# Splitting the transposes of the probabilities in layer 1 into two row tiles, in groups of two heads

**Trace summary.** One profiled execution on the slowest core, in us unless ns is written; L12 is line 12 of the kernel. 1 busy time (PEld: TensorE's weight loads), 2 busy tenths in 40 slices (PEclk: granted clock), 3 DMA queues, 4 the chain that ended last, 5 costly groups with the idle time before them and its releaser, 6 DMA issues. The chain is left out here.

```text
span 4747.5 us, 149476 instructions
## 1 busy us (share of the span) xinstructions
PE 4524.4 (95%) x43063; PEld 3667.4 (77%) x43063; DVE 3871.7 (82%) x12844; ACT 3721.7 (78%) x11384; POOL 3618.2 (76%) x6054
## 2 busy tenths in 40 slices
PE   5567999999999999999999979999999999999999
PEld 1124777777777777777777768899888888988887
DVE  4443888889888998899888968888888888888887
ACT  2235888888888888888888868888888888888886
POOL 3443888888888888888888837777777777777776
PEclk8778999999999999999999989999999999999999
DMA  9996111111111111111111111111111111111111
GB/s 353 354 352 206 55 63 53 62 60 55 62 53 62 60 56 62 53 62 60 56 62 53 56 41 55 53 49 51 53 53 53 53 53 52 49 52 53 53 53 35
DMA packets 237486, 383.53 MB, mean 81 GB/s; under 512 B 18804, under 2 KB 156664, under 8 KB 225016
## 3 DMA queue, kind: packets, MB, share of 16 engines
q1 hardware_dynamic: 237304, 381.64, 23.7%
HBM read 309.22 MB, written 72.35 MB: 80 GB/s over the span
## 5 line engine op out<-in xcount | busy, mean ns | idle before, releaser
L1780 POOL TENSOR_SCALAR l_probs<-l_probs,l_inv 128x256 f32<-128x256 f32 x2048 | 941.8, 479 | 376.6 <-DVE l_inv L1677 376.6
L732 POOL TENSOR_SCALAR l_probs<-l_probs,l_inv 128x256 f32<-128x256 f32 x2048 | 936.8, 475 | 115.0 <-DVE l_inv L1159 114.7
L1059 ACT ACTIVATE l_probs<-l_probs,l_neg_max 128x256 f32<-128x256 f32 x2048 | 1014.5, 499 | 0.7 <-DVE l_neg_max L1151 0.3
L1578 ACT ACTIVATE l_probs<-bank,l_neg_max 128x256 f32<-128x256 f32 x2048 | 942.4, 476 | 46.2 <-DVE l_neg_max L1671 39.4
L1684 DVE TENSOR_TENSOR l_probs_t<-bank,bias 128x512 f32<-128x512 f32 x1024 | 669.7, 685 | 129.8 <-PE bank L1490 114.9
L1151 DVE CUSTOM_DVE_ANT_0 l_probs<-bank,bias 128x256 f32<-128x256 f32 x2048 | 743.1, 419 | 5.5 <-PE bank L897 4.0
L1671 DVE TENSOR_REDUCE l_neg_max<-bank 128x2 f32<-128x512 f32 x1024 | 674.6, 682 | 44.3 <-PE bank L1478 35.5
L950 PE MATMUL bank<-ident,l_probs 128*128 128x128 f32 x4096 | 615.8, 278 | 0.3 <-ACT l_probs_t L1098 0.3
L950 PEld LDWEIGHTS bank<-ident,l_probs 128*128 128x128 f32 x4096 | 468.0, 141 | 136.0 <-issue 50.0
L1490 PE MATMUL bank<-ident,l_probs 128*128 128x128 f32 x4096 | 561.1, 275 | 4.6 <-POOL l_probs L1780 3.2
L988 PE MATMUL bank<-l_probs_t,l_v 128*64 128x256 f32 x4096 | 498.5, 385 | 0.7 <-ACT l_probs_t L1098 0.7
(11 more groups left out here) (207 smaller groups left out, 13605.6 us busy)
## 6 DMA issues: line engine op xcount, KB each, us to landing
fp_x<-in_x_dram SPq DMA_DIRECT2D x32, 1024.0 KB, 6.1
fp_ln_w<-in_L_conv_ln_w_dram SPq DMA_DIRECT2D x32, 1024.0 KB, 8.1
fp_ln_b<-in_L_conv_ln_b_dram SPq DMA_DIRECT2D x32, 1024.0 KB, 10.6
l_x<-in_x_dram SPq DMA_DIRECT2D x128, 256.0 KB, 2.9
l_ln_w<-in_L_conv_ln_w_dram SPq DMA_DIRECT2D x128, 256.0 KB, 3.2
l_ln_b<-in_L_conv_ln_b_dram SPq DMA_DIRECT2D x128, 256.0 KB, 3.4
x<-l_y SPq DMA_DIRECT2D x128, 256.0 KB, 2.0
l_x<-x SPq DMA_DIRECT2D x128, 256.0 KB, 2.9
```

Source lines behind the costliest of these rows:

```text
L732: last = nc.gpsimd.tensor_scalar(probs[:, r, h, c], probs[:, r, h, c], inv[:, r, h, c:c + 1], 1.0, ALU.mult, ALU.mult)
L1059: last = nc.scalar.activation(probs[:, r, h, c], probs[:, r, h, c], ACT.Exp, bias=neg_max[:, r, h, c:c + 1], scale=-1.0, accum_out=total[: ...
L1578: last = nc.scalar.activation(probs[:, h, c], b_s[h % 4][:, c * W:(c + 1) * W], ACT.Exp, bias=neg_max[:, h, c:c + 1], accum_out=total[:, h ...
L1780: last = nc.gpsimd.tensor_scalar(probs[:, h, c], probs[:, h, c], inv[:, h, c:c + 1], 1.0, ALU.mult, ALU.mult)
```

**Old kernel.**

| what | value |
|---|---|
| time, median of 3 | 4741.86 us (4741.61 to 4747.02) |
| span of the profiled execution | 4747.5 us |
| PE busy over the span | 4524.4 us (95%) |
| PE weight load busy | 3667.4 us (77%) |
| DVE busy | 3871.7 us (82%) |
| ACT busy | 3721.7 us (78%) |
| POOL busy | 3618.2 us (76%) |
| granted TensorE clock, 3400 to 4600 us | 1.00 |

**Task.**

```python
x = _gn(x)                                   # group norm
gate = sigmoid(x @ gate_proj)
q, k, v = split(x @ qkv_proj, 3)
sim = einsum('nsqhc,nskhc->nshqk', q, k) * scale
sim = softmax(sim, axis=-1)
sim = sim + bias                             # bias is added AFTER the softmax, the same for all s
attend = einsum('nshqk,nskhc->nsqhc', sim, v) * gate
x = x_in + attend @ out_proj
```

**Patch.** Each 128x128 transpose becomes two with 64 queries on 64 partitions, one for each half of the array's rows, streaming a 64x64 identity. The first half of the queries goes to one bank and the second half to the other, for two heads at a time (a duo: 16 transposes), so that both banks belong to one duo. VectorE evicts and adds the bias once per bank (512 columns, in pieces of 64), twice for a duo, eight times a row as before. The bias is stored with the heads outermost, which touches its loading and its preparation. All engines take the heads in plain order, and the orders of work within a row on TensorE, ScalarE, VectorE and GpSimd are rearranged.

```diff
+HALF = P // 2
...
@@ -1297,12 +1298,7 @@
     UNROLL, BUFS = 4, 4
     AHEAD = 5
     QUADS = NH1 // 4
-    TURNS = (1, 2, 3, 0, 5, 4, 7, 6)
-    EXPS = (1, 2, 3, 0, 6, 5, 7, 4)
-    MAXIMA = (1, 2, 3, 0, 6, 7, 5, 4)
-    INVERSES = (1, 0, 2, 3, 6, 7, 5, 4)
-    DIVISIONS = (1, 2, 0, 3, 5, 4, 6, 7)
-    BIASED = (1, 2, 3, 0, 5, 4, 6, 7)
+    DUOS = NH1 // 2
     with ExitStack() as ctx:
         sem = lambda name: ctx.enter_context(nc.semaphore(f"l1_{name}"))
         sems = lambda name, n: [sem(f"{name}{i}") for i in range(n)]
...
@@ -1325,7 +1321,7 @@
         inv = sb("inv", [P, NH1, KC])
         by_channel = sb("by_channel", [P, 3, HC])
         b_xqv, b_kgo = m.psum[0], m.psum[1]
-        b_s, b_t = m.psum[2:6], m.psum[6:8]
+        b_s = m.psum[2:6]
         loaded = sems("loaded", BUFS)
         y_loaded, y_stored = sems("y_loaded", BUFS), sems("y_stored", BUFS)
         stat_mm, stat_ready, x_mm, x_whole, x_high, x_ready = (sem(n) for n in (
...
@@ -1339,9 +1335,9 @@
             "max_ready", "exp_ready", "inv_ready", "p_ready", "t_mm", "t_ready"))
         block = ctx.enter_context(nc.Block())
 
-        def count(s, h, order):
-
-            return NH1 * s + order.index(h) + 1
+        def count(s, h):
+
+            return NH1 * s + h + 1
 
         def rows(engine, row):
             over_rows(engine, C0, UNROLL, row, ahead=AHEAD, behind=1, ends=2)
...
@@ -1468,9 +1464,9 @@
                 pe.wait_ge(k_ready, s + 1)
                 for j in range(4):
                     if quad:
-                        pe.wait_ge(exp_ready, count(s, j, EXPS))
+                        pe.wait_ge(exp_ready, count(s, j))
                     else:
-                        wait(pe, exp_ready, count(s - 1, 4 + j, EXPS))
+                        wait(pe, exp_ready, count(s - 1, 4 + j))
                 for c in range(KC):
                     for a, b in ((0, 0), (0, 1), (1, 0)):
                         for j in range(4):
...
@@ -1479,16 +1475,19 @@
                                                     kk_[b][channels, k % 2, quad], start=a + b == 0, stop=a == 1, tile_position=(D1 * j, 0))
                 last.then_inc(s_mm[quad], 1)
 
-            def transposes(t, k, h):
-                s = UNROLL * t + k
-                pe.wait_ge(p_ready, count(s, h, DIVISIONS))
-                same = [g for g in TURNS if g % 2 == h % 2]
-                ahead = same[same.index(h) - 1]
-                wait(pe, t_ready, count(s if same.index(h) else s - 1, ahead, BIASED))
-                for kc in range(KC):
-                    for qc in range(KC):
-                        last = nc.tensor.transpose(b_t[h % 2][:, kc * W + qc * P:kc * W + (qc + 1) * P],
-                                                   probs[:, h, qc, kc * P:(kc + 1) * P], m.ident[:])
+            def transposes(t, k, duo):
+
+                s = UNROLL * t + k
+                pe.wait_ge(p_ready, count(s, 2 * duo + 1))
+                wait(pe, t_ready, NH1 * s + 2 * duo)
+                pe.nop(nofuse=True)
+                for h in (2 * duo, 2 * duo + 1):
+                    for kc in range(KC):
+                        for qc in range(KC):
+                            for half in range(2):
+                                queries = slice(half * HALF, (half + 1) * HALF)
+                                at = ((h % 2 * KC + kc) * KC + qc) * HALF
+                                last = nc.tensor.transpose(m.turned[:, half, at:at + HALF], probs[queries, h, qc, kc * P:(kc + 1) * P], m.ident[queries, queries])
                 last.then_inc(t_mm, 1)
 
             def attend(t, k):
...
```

··········

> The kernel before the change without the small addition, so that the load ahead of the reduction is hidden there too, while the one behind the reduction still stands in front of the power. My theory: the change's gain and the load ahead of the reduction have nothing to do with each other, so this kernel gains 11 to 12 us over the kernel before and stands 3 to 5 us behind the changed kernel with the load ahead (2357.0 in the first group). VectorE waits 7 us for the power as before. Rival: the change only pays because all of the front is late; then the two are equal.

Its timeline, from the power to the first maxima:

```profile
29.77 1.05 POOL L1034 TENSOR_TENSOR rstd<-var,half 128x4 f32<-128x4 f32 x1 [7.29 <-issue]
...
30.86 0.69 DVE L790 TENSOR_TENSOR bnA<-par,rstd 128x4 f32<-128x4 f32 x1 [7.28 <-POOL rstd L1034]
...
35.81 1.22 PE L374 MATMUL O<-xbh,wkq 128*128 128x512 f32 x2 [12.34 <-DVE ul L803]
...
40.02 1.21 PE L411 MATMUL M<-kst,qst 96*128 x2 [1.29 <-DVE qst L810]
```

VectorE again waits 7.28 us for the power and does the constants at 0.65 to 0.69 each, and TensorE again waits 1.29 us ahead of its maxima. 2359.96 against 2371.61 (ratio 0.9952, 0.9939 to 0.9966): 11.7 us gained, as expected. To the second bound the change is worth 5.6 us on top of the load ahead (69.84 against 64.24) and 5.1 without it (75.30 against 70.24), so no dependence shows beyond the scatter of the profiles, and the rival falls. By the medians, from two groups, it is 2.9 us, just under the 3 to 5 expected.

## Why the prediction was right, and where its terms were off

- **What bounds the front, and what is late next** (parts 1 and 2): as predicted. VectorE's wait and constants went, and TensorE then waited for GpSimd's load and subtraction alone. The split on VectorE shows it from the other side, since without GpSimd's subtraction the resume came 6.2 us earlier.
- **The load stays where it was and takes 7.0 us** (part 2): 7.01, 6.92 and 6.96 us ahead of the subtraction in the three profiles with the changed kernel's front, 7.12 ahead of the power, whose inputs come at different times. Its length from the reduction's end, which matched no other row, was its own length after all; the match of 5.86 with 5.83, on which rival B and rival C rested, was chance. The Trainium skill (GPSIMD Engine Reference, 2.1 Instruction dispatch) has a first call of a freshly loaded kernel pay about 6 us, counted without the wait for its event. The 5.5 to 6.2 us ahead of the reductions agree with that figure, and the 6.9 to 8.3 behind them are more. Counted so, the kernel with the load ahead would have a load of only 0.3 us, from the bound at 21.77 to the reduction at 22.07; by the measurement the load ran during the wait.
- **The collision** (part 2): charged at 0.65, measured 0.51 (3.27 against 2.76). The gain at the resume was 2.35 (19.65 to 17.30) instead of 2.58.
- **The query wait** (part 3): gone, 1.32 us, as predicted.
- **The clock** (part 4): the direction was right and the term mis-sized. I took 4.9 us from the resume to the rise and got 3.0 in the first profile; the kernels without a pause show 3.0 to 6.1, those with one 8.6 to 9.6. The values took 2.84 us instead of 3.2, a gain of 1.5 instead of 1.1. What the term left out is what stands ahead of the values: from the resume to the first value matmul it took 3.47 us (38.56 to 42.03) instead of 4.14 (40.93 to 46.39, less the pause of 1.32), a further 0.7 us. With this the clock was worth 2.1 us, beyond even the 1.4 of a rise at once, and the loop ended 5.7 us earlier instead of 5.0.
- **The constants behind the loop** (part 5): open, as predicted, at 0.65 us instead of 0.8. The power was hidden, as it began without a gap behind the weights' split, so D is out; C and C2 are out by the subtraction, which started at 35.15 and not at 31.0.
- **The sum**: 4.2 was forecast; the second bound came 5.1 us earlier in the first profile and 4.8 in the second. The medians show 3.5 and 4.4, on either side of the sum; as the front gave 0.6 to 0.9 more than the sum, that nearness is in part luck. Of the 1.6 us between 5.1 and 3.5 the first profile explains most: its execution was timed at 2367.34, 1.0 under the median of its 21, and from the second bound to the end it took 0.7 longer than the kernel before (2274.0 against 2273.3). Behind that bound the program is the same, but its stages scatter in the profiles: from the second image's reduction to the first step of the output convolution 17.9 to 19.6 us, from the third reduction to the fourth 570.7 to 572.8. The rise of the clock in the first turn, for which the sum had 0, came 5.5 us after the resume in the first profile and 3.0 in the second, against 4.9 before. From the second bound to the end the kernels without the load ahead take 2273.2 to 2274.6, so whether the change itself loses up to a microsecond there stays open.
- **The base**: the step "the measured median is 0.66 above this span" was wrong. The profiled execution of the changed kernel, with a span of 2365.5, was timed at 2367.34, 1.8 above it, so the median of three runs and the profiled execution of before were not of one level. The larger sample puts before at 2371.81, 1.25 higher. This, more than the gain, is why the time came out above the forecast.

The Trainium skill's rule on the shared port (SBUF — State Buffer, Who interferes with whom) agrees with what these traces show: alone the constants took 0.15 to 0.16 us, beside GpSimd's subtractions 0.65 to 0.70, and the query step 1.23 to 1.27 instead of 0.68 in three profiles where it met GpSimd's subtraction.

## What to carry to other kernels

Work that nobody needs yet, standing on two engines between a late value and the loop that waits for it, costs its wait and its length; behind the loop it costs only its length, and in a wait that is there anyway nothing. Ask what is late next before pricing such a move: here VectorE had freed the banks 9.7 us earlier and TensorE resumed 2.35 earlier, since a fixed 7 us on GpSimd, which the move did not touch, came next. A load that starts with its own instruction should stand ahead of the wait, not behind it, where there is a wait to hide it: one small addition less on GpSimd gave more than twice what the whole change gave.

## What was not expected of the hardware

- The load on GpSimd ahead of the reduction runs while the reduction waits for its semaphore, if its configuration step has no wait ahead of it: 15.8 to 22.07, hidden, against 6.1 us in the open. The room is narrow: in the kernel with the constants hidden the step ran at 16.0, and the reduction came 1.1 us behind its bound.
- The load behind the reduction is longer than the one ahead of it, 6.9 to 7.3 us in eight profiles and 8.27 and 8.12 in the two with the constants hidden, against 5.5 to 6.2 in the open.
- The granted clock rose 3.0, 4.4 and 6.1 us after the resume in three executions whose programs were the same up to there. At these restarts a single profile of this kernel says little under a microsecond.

··········

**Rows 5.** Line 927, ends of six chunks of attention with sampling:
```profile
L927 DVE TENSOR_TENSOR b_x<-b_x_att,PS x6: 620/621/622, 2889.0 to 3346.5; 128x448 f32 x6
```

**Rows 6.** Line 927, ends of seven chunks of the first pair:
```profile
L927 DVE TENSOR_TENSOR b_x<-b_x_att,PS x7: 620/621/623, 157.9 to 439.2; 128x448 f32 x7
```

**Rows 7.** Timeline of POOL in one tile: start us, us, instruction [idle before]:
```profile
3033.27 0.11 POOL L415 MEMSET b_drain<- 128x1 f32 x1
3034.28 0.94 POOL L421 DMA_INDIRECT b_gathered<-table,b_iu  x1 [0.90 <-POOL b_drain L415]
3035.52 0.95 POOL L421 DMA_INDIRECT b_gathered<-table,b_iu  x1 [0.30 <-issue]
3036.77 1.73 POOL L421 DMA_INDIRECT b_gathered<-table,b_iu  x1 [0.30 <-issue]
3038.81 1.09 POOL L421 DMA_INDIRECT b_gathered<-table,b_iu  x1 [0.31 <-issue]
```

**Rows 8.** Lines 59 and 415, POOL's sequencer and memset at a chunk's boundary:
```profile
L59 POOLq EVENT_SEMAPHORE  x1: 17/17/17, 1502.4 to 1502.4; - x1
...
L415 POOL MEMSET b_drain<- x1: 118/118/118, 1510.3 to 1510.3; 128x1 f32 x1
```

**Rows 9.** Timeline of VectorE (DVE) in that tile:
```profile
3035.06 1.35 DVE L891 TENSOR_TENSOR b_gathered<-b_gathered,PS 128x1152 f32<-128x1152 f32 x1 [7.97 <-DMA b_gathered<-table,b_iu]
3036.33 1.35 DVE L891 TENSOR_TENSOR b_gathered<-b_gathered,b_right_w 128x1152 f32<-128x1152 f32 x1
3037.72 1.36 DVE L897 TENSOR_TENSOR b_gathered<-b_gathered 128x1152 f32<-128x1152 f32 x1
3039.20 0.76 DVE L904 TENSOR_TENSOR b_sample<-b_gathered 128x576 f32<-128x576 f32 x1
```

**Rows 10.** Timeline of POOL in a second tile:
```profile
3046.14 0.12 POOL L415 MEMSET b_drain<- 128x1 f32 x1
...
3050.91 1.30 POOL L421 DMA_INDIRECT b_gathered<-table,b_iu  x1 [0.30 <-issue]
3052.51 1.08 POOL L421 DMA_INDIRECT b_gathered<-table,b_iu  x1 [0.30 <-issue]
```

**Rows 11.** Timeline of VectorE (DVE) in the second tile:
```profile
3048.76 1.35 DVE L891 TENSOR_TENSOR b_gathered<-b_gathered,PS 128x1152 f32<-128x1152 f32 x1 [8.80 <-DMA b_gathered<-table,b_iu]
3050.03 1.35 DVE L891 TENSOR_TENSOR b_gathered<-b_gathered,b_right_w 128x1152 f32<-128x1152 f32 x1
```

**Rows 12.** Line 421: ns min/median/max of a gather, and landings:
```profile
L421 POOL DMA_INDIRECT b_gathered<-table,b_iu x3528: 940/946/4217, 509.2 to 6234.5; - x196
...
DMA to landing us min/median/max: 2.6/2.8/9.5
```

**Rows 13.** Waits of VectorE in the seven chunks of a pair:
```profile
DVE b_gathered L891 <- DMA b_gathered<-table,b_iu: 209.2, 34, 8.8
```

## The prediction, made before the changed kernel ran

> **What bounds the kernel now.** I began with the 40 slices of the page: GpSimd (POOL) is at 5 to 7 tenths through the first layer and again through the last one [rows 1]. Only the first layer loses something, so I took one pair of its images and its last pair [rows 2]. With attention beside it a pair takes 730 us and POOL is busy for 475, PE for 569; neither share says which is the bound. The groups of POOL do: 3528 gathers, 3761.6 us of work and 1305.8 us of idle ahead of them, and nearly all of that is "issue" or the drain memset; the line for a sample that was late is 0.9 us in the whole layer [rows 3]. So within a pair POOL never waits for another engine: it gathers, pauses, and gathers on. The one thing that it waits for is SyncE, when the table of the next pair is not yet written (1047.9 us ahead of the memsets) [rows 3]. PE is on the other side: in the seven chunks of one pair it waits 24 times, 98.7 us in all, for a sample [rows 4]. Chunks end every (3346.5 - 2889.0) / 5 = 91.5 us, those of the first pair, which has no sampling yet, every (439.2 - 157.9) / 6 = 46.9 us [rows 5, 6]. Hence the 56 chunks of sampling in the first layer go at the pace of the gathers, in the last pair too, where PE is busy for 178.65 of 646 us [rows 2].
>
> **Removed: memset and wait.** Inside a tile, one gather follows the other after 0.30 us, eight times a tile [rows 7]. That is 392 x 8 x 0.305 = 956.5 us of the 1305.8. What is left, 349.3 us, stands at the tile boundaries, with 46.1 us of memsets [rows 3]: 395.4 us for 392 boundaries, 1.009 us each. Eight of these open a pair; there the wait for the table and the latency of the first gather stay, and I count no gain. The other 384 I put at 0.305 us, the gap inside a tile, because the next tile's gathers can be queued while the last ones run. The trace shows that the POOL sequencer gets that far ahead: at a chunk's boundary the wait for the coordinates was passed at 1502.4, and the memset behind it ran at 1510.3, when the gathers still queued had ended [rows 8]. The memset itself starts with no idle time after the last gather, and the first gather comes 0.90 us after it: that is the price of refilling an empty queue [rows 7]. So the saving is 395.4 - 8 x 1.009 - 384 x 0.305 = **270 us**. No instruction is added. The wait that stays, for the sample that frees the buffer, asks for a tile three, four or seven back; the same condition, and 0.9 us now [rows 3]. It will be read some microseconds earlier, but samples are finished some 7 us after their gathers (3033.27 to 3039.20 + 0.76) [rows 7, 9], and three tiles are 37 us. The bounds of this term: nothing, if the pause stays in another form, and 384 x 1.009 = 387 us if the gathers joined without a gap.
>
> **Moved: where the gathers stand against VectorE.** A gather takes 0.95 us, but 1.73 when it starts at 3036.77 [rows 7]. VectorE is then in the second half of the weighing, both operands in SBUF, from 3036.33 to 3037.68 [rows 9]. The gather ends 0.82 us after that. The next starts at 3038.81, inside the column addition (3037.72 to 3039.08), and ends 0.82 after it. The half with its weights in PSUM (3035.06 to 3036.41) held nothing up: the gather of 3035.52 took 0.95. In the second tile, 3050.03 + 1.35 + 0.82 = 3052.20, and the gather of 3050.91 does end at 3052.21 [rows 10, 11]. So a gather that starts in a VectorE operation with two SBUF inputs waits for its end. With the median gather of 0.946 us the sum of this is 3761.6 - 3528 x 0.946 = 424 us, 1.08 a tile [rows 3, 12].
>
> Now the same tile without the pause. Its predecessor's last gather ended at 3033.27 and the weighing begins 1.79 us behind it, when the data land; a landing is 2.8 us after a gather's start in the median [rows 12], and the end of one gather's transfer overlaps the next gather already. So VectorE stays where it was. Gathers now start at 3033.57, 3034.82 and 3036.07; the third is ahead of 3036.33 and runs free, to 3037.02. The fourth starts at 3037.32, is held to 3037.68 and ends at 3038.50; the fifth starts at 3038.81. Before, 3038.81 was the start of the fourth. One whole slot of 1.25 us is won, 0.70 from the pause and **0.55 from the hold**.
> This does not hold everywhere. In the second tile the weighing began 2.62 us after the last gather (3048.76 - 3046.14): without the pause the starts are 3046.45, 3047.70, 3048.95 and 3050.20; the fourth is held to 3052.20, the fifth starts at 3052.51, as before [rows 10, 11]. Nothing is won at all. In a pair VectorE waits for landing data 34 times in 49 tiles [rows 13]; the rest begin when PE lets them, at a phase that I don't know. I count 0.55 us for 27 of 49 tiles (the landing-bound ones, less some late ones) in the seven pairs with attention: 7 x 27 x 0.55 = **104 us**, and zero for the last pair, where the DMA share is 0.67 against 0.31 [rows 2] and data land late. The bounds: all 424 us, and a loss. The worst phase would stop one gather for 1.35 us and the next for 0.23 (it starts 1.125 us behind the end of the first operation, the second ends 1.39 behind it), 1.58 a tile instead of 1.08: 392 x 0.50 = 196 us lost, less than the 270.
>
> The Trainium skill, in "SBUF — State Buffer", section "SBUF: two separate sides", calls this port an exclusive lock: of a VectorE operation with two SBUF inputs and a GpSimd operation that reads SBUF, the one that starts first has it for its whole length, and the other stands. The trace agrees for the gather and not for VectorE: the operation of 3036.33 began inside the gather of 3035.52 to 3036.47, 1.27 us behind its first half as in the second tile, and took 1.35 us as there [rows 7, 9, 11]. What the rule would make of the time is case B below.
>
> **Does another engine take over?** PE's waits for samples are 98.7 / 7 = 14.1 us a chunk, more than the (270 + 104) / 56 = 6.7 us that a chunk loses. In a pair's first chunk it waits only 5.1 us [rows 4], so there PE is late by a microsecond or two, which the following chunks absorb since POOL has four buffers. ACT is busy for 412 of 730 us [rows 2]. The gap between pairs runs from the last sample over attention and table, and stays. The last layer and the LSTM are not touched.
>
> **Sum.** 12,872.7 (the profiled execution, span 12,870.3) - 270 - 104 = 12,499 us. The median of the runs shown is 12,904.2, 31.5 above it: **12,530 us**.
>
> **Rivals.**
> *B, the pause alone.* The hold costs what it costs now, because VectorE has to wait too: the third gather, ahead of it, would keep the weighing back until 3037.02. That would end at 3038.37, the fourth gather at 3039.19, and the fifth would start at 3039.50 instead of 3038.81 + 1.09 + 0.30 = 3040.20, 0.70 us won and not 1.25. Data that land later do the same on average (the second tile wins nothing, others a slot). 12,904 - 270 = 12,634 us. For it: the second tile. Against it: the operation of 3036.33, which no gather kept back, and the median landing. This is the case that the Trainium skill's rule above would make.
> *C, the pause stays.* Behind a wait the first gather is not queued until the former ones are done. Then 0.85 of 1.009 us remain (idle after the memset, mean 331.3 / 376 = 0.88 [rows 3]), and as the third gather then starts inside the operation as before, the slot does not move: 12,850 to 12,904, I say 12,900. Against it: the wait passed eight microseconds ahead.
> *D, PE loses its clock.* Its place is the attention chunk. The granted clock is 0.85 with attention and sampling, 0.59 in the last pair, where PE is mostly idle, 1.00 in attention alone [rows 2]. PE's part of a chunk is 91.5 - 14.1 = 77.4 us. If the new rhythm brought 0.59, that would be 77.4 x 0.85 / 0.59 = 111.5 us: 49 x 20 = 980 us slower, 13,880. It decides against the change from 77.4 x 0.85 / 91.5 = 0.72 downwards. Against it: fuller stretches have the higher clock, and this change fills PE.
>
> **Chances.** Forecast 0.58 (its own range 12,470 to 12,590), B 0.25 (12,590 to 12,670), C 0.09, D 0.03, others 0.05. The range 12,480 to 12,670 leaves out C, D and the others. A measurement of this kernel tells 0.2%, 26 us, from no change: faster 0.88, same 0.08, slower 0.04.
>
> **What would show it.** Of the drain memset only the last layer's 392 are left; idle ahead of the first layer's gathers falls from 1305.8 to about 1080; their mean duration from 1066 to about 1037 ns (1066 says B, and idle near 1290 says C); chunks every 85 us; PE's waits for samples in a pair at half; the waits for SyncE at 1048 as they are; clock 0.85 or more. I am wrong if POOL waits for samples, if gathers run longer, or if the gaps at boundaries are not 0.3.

··········

* [Exercise goal] Would you quote everything above from the line containing "## Why the prediction" down to the line containing "- **What bounds"? Include both of those lines and nothing else.

* [Completed exercise]
## Why the prediction was right, and where its terms were off

- **What bounds the front, and what is late next** (parts 1 and 2): as predicted. VectorE's wait and constants went, and TensorE then waited for GpSimd's load and subtraction alone. The split on VectorE shows it from the other side, since without GpSimd's subtraction the resume came 6.2 us earlier.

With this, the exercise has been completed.